Increasing from 471 to 472, which is the true length of the text, 75 % will mean 354 = 29.5 * 12. Let's move on:

The two alternatives (30 respectively 31 days per month in summer) give these results:
30 days 148 119
Ga4-3 Gb1-6 Gb5-2
1 150 270
31 days 153 123
Ga4-3 Gb1-11 Gb5-11
1 155 279

But - to repeat - 279 would measure 9 months of a year with 372 days, which hardly is right. On the other hand will 270 days not stretch all the way to haga te pau, which also is strange. The correct reading of the text instead is a third alternative:

summer 148 123
Ga4-3 Gb1-6 Gb5-6
1 150 274

There are 5 months with 30 days to Gb1-6, and then follows 4 months with 31 days. Part of the proof of this being the correct reading is the fact of finding a tagata glyph (fully grown) at the end.

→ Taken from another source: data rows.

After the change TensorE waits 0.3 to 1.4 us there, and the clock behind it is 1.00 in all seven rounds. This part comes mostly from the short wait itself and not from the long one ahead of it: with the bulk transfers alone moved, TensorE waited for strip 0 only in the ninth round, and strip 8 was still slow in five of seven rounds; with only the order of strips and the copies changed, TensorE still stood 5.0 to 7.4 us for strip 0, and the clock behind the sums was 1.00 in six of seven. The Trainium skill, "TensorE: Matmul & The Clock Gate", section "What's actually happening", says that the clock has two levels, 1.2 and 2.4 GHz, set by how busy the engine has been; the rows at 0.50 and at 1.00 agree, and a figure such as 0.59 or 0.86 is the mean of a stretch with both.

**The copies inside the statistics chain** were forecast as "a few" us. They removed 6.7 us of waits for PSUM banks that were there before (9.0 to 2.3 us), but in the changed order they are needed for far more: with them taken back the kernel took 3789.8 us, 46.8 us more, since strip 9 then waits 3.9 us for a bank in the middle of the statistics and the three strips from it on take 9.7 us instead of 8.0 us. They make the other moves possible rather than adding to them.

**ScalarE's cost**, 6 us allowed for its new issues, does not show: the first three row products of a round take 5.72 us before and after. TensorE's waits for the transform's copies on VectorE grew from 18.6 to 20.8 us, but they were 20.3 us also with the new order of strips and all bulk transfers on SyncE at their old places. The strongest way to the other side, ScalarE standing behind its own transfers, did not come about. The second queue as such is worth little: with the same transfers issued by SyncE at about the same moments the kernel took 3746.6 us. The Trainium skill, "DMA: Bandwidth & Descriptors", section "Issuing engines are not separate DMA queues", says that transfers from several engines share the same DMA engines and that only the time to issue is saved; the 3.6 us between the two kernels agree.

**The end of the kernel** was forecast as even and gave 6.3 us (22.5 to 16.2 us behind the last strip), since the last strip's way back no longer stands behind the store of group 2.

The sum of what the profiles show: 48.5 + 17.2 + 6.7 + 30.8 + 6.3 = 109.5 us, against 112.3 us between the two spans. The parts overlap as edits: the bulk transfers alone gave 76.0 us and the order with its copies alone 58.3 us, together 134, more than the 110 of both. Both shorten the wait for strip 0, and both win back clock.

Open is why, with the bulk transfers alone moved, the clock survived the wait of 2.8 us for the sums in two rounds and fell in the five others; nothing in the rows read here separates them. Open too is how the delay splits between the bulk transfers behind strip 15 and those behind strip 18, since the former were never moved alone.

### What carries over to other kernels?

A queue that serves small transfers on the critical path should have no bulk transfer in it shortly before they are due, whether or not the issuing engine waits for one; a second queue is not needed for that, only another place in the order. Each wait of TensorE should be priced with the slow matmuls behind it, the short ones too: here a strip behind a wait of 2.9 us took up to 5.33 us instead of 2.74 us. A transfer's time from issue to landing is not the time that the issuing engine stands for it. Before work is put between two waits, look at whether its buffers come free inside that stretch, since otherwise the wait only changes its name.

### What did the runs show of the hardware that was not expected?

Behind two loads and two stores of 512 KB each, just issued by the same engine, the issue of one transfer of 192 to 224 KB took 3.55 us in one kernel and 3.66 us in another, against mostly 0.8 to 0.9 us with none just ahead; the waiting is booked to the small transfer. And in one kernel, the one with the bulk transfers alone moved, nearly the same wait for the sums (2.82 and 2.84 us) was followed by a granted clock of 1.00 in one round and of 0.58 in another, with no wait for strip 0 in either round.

If we look at the ordinal numbers counted from the beginning of the text we suddenly will understand what is meant:
Gb4-33 Gb5-1 Gb5-2 Gb5-3 Gb5-4 Gb5-5 Gb5-6
354 355 356 357 358 359 360
Gb5-7 Gb5-8 Gb5-9 Gb5-10 Gb5-11 Gb5-12
361 362 363 364 365 366

There are three different and equally true alternatives. Tagata at Gb5-6 stands at the end of a regular 360-day solar year, Gb4-33 is the last glyph in a year measured by lunar 29.5 nights per month (354 = 12 * 29.5), and Gb5-11 is number 365 (our own kind of year).

A fourth way of counting the year is as 364 = 13 * 28, visualized with vaha kai (a mouth ready to eat) in Gb5-10.

Haga Te Pau now appears in a new light: It is the difference between the true year length 365¼ and 365. The pau foot illustrates one of the four limbs as if a little sun was hidden inside.

Finally, to reach the correct numbers (e.g. 360 at tagata) it is necessary to count from the last glyph (Gb8-30) on side b:

Gb8-30

229 (side a) + 242 (side b) = 471 glyphs should be imagined as 230 + 242 = 472, because Gb8-30 should be counted twice. 472 = 2 * 236 = 4 * 118 = 8 * 59 = 16 * 29.5.

Q.E.D.

The Excursion is then completed with a final page:

We have arrived at the conclusion that Ga4-2, a glyph probably depicting a flying insect (takaśre), is located as the end point of the season which (according to the G text) precedes summer. Together with the preceding tagata (a fully grown season) Ga4-2 may have been referred to as 'haga takaśre':
5 * 30 150 summer
4 * 31 124
Ga4-1 Ga4-2
'haga takaśre'
summer: 148 123
Ga4-3 Gb1-6 Gb5-6

The task is completed. It did not encompass any explanation of why the kuhane station Hanga Takaure is located so close to Poike. The answer to that question must wait until later.

A final note: The neck in Gb5-6 is markedly longer than the neck in Ga4-1. On the other hand is Ga4-1 drawn as a greater figure. These differences are certainly meant to be understood by the reader.